Rheinfelden

Alter Stadtgraben künftig ein Biotop

Sanierung der Habich-Dietschy-Strasse: Von der alten Stadtmauer (links) aus soll es im Rahmen der Nutzungsplanung eine Teilzonenrevision geben. (lbr)

Stadtgraben Rheinfelden

Sanierung der Habich-Dietschy-Strasse: Von der alten Stadtmauer (links) aus soll es im Rahmen der Nutzungsplanung eine Teilzonenrevision geben. (lbr)

Die alte Rheinbrücke in Rheinfelden ist für den motorisierten Individualverkehr geschlossen, ein Entwicklungsrichtplan Schiffländi liegt vor, nun stehen in diesem Bereich städtebauliche Neuerungen bevor.

Peter Rombach

Weil der Richtplan lediglich behördenverbindliche Festlegungen beinhaltet, ist nun eine Teilzonenrevision erforderlich, die für Grund-eigentümer verbindliche Ziele fixiert. Der Gemeinderat beantragt daher an der nächsten Versammlung der Einwohnergemeinde eine offizielle Genehmigung der Revision des Teilzonenplans Habich-Dietschy-Strasse, weil dieser Bereich für ihn eine «städtebaulich wichtige Schlüsselstelle» einnimmt. Er sieht eine «Scharnierfunktion» zwischen Altstadt und den sich westlich anschliessenden neuen Quartieren bis hin zur Baslerstrasse und verlangt eine Gestaltungsplan-Pflicht. Ihm schwebt ferner vor, «publikumsorientierte Nutzungen» zu schaffen, den historischen Stadtgraben zu öffnen und ihn künftig als Grünraum und Vernetzungskorridor zu nutzen, aber auch die alte Bändelifabrik abzubrechen.

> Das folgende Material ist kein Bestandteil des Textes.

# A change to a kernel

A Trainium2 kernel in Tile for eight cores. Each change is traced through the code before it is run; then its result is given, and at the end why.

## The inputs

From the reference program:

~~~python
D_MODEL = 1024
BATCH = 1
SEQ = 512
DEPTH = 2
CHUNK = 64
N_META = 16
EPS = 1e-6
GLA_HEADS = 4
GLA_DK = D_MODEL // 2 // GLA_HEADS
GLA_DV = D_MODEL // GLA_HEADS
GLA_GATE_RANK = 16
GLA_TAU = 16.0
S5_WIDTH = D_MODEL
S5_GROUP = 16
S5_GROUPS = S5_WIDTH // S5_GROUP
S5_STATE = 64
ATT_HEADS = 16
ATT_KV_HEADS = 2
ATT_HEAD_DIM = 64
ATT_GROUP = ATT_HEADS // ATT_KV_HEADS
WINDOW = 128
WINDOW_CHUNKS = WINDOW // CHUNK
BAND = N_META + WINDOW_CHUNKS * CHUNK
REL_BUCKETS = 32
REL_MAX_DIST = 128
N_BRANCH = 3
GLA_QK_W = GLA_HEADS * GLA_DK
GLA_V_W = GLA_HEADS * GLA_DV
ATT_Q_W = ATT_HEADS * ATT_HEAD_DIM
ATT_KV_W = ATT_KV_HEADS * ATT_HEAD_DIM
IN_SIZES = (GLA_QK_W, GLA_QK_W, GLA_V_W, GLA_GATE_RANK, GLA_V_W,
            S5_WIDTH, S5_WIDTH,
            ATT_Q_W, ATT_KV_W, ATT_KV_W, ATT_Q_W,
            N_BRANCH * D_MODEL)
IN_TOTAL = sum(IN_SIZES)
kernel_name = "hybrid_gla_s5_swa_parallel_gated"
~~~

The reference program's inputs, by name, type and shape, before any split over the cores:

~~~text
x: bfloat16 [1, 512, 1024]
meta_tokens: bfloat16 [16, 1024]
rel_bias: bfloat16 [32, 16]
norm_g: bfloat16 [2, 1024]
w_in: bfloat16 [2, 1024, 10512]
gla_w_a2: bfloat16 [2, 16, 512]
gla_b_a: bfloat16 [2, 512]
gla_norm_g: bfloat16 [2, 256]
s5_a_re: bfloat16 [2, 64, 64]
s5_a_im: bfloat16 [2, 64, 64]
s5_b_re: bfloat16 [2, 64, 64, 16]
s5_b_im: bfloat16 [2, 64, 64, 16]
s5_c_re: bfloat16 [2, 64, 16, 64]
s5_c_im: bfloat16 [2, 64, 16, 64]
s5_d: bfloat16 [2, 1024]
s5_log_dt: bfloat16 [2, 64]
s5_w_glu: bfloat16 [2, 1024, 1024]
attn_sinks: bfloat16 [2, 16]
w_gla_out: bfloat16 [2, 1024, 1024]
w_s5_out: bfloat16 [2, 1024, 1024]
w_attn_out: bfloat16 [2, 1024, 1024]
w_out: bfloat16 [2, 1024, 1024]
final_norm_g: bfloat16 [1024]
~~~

Die Planer möchten die Wirkung des unter Schutz stehenden Roten Hauses und der Stadtmauer als «Tor zur Altstadt» stärken, aber auch die maximale Gesamthöhe für Neubauten westlich des Stadtgrabens klar definieren, um einen städtebaulichen Wildwuchs zu vermeiden.

Das Oelwegli soll verlegt werden, um eine hindernisfreie, attraktive Fussgängerverbindung von der Schifflände hinauf zur Bahnhofstrasse zu realisieren. Was Baugesuche anbelangt, verlangt der Gemeinderat jeweils auch die Vorlage eines Energiekonzepts: «Diesem müssen geringe Umweltbelastungen und sparsame Energieverwendung zugrunde liegen; Abwärme und erneuerbare Energien sind mit Priorität zu nutzen.» Das jüngst verliehene Label «Energiestadt» lässt grüssen.

Mit Blick auf die Verkehrssituation wurde festgehalten, die Zufahrten zur Schiffländi, zum Rheinparking und zu den Liegenschaften in der Altstadt zu gewährleisten. Der öffentliche Busverkehr soll weiterhin die Habich-Dietschy-Strasse benutzen, plädiert der Gemeinderat für «Standortqualität» der neu zu gestaltenden Zone. Er verlangt ferner, mit Ausnahme einiger Kurzzeitparkplätze die Parkierung unterirdisch anzuordnen.

Für den Gemeinderat ist klar: «Mit der neuen Teilzonierung wird vielen öffentlichen Anliegen entsprochen.» Mit der Umzonung und dem Gestaltungsplan würden die Bauten westlich des Stadtgrabens konzentriert, was eine optimale Grundstücksausnutzung nach sich ziehe. «Unsere Planung stellt hohe qualitative Anforderungen an die ortsbauliche Einordnung und die architektonische Gestaltung.»

Stimmt die Versammlung der Einwohnergemeinde der Teilzonenplanrevision zu, könnten bald Baugesuche eingereicht werden.